The patch preparation was peeled off at a speed of mm / min, and the adhesive force at that time was measured.

[0065]

[Table 1]

As is clear from the results shown in Table 1, it was found that the patch preparation of the present invention has a suitable skin adhesiveness and an excellent anchoring property, and the amount of bunitrolol transferred to the skin has no practical problem. . In particular, the patch preparations of Comparative Examples 1 and 2 which are not cross-linked plaster layers have a smaller amount of skin transfer as compared to the Example products, and the patch preparations of Comparative Examples 4 to 8 have sufficient plaster layer inside the perforated sheet. Since it was not embedded in the above, it had a practical problem in terms of anchoring property and adhesive residue.

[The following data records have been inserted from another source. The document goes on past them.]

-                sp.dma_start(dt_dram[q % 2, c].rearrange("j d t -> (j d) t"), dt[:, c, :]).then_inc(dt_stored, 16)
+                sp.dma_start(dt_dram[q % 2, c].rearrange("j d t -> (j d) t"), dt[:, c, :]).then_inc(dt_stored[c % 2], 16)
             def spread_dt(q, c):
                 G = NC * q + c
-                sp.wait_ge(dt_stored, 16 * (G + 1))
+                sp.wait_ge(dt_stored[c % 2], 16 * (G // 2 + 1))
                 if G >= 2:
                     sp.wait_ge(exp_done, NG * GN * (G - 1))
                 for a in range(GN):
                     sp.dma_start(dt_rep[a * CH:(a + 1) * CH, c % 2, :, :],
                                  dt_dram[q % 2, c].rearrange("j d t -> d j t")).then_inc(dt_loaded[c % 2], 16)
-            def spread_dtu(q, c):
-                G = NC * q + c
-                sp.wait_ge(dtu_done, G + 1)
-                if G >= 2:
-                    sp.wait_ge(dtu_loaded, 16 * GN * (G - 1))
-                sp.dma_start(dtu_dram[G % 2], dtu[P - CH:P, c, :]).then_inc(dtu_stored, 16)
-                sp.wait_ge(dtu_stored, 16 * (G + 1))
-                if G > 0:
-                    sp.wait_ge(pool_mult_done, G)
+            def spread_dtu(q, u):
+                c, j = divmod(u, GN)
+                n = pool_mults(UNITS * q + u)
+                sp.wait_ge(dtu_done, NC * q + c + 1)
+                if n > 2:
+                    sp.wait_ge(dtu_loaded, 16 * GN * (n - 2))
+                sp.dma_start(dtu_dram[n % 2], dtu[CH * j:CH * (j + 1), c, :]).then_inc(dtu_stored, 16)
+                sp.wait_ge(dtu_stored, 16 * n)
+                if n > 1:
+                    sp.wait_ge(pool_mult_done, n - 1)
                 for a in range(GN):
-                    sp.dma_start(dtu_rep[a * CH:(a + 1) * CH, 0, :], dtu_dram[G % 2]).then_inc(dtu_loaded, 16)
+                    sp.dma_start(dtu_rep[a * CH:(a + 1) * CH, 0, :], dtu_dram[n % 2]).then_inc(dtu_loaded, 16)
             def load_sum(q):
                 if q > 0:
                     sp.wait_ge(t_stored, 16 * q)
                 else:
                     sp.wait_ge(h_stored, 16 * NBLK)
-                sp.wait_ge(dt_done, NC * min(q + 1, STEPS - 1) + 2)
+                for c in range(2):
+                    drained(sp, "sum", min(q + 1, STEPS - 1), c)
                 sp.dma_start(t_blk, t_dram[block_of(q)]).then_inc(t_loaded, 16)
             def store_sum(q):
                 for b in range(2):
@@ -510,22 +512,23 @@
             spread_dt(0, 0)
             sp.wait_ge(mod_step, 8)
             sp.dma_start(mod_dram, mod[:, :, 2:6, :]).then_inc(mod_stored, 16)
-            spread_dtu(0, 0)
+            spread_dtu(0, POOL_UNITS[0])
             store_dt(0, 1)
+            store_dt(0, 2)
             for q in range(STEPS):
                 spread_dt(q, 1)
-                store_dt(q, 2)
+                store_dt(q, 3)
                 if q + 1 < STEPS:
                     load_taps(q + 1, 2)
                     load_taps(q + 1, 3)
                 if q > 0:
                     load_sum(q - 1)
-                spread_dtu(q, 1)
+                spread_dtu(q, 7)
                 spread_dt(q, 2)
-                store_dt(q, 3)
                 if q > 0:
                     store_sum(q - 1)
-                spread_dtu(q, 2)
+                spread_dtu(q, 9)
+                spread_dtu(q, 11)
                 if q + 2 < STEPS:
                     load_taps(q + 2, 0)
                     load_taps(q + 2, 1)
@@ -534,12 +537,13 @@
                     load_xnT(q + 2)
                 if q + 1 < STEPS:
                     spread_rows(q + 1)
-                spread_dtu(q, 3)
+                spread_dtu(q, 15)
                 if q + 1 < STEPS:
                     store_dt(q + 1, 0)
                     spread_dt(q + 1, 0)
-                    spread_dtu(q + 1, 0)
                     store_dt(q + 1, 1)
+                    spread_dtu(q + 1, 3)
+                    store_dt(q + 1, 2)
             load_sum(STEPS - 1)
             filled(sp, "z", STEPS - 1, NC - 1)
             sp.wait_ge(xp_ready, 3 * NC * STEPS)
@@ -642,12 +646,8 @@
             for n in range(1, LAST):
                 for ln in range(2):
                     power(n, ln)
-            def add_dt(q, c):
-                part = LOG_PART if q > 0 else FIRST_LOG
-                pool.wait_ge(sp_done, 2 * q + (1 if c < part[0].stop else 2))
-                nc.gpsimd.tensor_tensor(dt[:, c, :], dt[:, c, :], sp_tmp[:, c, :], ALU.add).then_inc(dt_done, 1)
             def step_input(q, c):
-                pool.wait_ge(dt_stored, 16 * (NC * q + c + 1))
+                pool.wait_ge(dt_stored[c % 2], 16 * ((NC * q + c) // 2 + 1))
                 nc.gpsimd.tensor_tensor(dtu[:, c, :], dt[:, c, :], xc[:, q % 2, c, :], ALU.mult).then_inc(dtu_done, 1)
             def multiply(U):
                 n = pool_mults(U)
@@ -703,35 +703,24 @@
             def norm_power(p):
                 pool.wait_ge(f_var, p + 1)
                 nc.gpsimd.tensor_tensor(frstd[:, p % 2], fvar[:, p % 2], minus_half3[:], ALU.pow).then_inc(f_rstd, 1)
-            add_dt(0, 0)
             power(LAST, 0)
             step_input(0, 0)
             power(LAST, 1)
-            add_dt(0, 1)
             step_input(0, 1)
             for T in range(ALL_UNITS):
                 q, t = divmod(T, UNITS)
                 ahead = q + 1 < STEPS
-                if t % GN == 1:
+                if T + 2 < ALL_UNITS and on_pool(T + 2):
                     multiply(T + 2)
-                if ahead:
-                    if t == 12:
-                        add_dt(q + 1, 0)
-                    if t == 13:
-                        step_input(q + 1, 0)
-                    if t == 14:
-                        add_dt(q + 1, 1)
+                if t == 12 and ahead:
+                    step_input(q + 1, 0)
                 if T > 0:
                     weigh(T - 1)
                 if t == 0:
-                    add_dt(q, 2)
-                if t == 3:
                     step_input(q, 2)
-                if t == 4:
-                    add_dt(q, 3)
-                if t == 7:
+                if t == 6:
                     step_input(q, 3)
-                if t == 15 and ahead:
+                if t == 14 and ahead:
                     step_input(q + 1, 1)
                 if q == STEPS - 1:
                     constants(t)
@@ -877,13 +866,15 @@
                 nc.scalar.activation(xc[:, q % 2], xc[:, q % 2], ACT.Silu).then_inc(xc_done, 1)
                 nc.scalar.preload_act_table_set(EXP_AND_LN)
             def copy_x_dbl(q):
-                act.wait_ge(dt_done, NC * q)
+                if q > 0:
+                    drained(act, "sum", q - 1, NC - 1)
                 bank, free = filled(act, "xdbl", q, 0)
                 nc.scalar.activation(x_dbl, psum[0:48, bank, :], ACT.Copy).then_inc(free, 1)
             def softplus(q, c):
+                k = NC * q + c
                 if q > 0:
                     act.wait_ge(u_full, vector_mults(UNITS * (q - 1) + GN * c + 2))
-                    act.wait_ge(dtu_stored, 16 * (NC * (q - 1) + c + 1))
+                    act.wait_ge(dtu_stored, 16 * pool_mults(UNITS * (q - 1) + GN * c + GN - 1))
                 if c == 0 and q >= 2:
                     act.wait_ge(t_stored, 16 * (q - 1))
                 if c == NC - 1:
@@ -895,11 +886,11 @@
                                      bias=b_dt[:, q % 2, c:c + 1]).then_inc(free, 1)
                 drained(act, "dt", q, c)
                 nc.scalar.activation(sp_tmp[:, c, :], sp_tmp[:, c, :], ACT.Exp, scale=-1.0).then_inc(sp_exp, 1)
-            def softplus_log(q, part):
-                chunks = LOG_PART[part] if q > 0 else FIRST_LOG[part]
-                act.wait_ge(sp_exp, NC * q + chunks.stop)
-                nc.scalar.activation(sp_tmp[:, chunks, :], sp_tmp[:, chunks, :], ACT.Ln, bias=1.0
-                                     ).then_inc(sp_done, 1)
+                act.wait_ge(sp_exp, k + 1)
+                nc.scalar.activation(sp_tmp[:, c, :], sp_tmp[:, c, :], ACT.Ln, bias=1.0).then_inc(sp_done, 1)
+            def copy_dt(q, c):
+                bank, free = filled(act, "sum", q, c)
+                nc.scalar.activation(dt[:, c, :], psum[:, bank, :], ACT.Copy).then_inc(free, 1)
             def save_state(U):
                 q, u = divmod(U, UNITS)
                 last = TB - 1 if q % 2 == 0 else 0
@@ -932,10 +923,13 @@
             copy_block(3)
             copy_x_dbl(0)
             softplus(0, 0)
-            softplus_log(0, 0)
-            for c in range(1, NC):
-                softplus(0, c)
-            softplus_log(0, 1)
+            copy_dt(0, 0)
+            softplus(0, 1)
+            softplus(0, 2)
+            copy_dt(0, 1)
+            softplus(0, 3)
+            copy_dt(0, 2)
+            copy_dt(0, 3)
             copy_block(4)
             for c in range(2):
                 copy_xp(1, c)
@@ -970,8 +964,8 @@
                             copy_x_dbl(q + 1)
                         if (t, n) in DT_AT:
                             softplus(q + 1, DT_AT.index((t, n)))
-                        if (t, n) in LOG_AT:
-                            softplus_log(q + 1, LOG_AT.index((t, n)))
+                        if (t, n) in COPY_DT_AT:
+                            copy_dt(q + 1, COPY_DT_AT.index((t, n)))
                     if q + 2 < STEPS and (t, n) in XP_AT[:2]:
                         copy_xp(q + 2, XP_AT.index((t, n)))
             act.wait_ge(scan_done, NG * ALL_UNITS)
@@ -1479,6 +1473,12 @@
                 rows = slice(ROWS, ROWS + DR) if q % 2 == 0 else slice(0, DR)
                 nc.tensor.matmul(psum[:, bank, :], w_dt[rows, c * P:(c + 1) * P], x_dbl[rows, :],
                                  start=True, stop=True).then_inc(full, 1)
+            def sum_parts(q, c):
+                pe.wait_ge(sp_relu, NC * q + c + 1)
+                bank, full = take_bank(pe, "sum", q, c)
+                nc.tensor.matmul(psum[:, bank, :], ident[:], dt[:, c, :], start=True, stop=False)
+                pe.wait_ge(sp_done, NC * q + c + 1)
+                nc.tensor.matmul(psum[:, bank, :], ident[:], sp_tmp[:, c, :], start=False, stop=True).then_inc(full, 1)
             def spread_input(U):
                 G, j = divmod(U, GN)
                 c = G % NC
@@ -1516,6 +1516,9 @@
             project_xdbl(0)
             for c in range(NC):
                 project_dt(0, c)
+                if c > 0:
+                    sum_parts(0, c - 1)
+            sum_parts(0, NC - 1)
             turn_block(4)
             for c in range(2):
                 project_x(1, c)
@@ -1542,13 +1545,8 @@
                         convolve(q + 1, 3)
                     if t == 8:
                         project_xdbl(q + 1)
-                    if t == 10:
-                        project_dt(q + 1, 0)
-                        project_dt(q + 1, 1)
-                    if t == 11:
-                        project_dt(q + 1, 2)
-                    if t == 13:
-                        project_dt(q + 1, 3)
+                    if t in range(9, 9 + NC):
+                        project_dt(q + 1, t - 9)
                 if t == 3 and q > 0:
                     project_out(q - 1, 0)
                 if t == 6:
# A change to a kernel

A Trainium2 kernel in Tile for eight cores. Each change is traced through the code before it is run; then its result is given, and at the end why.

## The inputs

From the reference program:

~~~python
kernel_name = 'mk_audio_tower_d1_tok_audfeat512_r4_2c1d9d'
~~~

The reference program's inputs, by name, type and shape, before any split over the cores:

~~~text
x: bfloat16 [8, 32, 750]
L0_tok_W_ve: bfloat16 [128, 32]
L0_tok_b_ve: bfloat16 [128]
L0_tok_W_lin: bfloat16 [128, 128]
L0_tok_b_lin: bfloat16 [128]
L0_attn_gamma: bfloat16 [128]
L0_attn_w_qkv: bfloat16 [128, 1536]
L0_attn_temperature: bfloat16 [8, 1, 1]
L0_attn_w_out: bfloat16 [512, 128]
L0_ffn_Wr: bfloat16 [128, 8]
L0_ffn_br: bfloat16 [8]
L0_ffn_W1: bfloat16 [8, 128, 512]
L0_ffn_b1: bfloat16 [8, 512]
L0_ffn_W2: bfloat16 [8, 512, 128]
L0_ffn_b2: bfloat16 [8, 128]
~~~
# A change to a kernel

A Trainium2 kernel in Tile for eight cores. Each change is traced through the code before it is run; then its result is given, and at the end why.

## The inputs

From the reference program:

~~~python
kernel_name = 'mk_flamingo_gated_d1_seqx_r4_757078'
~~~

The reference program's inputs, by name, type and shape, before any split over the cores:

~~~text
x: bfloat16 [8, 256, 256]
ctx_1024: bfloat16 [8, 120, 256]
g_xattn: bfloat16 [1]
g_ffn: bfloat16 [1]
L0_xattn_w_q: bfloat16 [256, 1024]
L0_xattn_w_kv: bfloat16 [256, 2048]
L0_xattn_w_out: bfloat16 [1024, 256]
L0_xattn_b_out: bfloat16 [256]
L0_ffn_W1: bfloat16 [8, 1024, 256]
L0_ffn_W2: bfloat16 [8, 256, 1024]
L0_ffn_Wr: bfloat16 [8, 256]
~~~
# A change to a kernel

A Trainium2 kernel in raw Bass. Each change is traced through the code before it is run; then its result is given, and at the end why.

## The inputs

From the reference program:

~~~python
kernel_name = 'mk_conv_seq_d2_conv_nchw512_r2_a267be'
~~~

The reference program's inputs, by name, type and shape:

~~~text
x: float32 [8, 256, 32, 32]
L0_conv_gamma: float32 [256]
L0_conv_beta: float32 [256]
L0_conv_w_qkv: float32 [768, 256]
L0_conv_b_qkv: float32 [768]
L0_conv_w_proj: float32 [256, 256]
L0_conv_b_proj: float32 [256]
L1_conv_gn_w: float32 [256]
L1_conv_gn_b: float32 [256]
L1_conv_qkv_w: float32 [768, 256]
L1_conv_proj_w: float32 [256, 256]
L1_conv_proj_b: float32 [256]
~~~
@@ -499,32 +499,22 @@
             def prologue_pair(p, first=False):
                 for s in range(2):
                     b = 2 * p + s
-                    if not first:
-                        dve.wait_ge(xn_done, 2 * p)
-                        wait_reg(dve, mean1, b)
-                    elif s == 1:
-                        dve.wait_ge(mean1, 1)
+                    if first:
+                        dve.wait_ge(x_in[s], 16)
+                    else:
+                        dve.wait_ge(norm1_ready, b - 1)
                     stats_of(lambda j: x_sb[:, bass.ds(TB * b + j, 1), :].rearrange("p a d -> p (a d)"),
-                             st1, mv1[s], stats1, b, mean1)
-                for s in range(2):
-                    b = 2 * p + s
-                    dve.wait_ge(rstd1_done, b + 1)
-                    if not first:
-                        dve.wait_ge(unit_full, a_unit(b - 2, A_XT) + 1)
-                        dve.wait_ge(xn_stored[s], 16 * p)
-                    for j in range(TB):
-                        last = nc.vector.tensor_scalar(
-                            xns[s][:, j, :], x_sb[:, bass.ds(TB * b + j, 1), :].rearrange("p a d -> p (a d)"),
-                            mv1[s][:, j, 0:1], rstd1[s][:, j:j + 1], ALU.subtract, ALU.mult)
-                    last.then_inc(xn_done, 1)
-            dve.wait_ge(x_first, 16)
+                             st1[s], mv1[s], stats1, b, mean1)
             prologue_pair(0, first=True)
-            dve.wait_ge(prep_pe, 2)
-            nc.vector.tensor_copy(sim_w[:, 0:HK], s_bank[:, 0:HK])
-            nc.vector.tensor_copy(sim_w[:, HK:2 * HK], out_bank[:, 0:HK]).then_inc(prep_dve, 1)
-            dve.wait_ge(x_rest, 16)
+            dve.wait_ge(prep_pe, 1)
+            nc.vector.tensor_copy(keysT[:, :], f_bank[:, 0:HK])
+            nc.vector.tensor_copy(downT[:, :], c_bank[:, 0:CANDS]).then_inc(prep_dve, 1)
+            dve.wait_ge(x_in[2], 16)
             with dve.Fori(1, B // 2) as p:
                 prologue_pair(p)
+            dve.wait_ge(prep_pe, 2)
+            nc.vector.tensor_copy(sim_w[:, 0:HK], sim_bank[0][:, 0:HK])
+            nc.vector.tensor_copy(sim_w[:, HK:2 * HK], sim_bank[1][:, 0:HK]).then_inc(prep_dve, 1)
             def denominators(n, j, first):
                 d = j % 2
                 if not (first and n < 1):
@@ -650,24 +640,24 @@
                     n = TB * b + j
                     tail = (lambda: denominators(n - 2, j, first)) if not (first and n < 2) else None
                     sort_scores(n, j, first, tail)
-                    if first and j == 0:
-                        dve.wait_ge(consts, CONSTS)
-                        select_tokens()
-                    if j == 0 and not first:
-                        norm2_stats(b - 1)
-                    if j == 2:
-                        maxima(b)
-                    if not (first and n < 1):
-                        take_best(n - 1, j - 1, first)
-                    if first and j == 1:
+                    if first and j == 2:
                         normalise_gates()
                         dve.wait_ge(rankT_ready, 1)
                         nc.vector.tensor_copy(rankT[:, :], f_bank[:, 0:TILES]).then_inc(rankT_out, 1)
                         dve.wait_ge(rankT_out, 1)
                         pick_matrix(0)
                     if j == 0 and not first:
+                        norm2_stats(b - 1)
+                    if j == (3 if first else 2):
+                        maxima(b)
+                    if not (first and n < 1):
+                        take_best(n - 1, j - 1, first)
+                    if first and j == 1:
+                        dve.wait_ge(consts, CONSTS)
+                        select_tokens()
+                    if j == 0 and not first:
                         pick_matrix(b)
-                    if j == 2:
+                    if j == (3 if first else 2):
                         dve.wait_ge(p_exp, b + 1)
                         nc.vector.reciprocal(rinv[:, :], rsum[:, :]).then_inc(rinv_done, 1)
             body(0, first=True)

[Brief description of drawings]

FIG. 1 is a cross-sectional view showing an example of a patch preparation containing bunitrolol of the present invention, which is an example in which a woven cloth is used as a perforated sheet of a support.

[Explanation of symbols]

 1 non-perforated sheet 2 perforated sheet 3 plaster layer

 ─────────────────────────────────────────────────── ─── Continued Front Page (72) Inventor Saburo Otsuka 1-2-1, Shimohozumi, Ibaraki City, Osaka Prefecture Nitto Denko Corporation

Claims (4)

[Claims] 1. An acrylic polymer obtained by polymerizing a (meth) acrylic acid alkyl ester as a main component monomer, and an organic liquid component compatible with the acrylic copolymer.
The perforated sheet side of the support, wherein the plaster layer containing bunitrolol and / or a pharmacologically acceptable salt of bunitrolol and subjected to a crosslinking treatment is a laminated structure of a non-perforated sheet and a perforated sheet. A patch preparation comprising the above-mentioned, wherein the plaster layer is embedded inside the perforated sheet and reaches the lamination interface with the non-perforated sheet. 2. An acrylic polymer comprising a (meth) acrylic acid alkyl ester having an alkyl group having 4 to 18 carbon atoms and a polar monomer and / or vinyl monomer copolymerizable therewith. The patch preparation containing bunitrolol according to claim 1, which is a copolymer. 3. The patch preparation containing bunitrolol according to claim 1, wherein the content of the organic liquid component is 25 to 200 parts by weight with respect to 100 parts by weight of the acrylic polymer. 4. The patch preparation containing bunitrolol according to claim 1, wherein the crosslinking treatment is carried out by adding a crosslinking agent of either a metal alcoholate or a metal chelate.